The Union: I Worship a Golden Sun
We recorded this with drums, bass, guitar and keyboards all live. I really like Mike’s bass part in this song. We’ve been playing the whole trilogy for close to two years but we never felt it was ready to release until now. The turning point came when we actually broke it down into four parts, and then eventually three. It was the first time we experimented with a bigger than normal live set up also; multiple keyboards and triggers for the drones etc. We always liked to use lots of percussion live as well. This trilogy was a really good way for us to all push ourselves musical, mainly in a live context. When we last toured Europe we played a mix of both albums. It was mainly a headline tour so we were given quite big set times. Most ran between 1hr 20 and 1hr 45. Finishing the set on this trilogy and then coming back on to play New England was thoroughly exhausting. It meant that our last 30 minutes on stage was pretty much non stop without any breaks. Just like the theme of The Heritage, this particular part is about ultimatums and generational inheritance. I feel bad for the poor sods, I really do.

The Union: Recidivist
This had a number of title changes and at a time some lyrics. It represents my fear of sliding back into old ways or losing control. Likewise, it’s also about being scared of giving control away. Without a doubt this had to be the most dark as fuck part in the album. Thom and Mike played some huge timpani’s and bits of drum kit over the guitar feedback and chords. We played it together live. Gav from worriedaboutsatan came into the recording session and just said, “what the fuck is this?” then just walked out shaking his head.
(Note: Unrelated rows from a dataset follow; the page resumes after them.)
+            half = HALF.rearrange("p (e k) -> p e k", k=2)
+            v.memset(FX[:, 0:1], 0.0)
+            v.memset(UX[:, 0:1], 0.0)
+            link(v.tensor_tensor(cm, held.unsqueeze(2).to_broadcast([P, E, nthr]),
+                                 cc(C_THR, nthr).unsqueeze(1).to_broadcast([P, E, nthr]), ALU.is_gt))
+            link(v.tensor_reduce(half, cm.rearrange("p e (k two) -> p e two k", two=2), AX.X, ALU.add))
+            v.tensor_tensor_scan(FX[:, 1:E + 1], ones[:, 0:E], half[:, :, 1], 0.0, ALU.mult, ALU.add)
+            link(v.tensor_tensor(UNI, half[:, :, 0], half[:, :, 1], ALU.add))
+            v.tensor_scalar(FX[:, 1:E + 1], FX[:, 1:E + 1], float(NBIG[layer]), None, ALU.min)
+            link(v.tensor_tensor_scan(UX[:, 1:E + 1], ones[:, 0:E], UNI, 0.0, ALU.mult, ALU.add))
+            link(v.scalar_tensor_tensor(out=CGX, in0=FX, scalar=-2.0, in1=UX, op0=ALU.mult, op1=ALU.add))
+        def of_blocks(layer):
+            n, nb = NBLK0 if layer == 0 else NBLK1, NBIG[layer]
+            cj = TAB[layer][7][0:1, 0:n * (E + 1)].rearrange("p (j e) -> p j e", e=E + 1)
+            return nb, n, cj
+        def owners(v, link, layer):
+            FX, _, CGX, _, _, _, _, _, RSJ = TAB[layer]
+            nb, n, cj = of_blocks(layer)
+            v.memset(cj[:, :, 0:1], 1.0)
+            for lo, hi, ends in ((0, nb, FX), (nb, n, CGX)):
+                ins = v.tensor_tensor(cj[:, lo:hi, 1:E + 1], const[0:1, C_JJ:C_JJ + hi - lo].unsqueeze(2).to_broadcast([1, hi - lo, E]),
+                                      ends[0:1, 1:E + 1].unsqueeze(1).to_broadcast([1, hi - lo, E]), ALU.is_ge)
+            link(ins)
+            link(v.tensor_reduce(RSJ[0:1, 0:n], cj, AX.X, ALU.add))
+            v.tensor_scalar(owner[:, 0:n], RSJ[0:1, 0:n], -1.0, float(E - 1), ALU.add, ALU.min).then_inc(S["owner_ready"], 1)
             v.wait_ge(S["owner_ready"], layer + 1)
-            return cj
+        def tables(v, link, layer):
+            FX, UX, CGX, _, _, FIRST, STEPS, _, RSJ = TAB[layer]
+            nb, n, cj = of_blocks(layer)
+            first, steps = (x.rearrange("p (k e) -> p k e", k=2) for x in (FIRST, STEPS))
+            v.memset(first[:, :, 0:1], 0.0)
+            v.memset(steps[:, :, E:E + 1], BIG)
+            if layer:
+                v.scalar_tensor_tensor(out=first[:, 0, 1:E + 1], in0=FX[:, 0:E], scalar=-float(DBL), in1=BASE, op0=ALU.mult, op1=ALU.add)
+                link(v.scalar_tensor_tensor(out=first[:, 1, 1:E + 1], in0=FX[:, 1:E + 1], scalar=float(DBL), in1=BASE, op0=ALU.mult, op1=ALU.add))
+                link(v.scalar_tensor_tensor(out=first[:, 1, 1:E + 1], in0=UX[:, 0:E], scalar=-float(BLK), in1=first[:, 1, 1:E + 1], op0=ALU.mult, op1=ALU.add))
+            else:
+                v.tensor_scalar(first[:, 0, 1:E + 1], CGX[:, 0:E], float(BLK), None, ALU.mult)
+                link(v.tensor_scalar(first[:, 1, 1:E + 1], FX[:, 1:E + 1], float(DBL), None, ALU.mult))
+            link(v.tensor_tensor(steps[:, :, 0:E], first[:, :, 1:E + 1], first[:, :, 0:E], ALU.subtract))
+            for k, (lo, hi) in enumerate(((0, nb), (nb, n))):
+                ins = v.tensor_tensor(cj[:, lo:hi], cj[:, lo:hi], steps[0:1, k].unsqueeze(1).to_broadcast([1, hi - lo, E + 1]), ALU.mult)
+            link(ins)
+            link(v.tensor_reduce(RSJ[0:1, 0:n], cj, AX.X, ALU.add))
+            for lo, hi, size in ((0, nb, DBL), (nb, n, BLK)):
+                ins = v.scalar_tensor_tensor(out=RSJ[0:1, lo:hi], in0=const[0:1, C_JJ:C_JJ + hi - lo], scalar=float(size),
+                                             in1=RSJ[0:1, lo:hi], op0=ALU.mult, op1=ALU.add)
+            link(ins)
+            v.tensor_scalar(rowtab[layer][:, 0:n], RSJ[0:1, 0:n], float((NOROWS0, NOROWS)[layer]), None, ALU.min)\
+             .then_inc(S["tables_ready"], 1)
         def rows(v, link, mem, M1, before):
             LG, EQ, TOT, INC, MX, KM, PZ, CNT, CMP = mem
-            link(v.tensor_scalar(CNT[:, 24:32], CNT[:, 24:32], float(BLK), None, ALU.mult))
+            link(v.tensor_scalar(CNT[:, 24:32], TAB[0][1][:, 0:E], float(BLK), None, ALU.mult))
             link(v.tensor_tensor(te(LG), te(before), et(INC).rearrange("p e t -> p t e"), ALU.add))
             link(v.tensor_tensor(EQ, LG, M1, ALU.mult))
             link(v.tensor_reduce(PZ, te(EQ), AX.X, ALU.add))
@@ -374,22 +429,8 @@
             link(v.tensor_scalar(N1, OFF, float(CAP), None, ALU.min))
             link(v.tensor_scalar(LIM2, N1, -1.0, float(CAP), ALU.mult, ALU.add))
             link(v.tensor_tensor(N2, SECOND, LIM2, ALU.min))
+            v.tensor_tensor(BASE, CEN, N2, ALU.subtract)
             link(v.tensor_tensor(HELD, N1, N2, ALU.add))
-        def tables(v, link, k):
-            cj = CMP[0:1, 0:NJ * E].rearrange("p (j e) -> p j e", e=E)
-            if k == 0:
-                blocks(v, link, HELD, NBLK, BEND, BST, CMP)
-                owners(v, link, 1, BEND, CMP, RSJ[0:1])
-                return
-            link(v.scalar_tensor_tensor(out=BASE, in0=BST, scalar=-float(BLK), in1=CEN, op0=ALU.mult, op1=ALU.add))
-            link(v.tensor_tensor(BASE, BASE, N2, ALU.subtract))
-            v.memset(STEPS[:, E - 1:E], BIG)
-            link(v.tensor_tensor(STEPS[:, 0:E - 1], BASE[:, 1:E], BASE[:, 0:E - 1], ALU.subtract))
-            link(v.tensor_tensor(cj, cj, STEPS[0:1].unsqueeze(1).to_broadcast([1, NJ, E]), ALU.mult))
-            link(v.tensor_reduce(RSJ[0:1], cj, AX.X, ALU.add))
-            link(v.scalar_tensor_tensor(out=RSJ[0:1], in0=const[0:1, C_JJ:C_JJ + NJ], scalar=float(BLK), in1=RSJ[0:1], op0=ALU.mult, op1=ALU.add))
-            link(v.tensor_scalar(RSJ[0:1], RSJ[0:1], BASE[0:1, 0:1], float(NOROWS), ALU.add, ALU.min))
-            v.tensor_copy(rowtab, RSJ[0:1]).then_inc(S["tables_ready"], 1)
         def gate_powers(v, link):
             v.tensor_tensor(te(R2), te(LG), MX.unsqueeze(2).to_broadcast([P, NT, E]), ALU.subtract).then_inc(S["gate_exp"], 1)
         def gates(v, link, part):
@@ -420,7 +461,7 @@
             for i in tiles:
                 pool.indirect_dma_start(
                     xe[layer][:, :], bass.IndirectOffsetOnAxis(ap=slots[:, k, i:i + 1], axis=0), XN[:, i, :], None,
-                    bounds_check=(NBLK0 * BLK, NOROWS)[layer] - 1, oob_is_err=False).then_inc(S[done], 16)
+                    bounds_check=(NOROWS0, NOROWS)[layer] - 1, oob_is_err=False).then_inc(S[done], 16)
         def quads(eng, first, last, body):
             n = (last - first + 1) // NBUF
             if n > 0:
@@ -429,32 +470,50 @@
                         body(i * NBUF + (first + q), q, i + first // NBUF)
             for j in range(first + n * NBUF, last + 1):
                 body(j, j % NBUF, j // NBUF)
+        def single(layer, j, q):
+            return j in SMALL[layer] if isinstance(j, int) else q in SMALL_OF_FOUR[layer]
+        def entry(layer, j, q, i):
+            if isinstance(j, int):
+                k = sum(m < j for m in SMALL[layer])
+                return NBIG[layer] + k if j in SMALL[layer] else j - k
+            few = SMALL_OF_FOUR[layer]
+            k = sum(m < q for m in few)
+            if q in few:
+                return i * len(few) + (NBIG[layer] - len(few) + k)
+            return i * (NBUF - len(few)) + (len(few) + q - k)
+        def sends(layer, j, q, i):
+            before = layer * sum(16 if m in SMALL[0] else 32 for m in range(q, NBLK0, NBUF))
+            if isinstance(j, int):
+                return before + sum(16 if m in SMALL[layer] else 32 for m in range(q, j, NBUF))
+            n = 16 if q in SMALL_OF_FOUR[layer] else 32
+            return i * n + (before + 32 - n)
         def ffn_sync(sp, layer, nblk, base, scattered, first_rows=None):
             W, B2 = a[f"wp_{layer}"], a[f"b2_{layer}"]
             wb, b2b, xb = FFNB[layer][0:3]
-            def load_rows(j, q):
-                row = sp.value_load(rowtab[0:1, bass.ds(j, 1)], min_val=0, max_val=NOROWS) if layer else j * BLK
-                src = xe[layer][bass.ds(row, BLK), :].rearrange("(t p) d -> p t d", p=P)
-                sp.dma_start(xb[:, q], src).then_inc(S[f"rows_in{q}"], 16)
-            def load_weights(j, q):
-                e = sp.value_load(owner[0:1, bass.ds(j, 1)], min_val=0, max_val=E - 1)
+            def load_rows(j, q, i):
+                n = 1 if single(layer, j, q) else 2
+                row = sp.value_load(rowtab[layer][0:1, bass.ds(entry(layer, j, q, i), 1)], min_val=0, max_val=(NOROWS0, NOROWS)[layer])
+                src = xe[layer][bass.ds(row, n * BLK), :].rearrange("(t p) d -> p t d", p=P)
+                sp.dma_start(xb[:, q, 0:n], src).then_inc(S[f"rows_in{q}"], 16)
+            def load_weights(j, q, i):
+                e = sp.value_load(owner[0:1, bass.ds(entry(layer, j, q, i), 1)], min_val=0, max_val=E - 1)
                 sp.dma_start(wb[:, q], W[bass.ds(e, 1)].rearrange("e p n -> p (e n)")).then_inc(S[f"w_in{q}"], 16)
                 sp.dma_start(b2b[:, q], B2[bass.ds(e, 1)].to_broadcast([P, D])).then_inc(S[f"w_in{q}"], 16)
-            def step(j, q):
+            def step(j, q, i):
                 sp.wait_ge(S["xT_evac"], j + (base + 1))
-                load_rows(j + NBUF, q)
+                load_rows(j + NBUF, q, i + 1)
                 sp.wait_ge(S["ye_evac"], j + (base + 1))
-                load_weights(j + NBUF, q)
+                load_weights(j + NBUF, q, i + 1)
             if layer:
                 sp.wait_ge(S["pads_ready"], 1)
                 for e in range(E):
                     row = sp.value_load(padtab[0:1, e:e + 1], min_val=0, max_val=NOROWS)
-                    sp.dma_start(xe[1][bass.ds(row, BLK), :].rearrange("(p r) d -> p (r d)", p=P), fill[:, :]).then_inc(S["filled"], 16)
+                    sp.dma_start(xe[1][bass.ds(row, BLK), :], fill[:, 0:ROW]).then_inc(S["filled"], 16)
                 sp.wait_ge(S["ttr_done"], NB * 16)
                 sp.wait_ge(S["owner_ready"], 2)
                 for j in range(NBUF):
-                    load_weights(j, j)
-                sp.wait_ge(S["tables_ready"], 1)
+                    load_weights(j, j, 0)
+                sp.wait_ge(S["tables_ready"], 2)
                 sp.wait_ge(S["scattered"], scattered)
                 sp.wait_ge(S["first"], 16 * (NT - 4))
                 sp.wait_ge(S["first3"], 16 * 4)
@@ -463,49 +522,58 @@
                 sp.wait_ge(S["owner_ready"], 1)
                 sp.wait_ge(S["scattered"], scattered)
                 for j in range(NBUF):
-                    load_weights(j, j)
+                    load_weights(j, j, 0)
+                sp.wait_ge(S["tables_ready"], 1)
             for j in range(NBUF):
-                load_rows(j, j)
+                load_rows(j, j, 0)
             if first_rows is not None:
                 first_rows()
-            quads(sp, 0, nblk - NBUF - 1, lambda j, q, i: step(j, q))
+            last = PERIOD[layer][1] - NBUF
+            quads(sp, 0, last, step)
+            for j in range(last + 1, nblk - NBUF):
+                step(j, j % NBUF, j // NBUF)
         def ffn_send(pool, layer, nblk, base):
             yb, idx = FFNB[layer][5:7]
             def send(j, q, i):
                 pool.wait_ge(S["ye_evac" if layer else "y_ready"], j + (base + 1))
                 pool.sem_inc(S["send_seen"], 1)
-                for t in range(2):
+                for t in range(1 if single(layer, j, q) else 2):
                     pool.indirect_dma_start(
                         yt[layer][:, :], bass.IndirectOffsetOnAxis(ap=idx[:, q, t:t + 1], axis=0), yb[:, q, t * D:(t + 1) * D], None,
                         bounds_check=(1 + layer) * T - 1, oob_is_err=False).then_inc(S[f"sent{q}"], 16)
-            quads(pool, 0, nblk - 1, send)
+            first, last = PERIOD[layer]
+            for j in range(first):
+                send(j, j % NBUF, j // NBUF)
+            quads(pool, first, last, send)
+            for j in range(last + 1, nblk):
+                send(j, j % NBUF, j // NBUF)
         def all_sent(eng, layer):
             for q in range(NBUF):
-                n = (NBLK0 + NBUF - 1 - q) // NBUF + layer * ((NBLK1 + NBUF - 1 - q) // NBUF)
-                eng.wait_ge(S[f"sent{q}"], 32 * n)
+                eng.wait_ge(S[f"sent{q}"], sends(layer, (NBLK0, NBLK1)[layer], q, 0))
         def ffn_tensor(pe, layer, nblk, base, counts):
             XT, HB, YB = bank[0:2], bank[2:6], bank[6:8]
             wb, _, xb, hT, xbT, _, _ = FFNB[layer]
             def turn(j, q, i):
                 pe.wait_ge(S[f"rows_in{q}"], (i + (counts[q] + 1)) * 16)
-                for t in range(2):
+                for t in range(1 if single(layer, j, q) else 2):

Sophie’s job was to torture her violin to death. Some time before whilst on tour in Europe, we’d pulled into a music shop to buy some replacement cables and drum parts (we’d broken a lot of stuff during a particularly destructive show the night before). Adam managed to buy a little red recorder for €1. Good job too because he plays it extensively during the first part of this track.

The Union: Into the West
We’d always wanted to do a song that was an epic western. It details a crossing over into death and beyond. And just hoping that there is something, anything. Adam gets to drum like a beast in this. In fact, everyone gets to play like a beast in this. Corah is wailing on his trombone like it’s his last time. Mike’s bass riff is unbelievably hard to play. And I get to play some slide guitar. Hell. Yes.Our friends The Monroe Transfer played on this also for some extra, screwdriver guitar, viola and cello. It was important for the whole song to sound like it was all around you and incredibly dense. I didn’t want any space left in the mix, everything had to be filled. The album always had to end like this, with these three tracks. We’d decided very early on that it would be this way. We recognised somewhere during the mixing process that the album was very long and quite hard going. I think we knew, because of the content and the journey involved to get to this point that it was always going to be that way. We’ve never put more effort into the recording of a record than we did for this, it was really quite draining at some points during the mixing, but it’s okay; we were prepared for it in some way. Like we all always knew how it would sound, before it’d been written.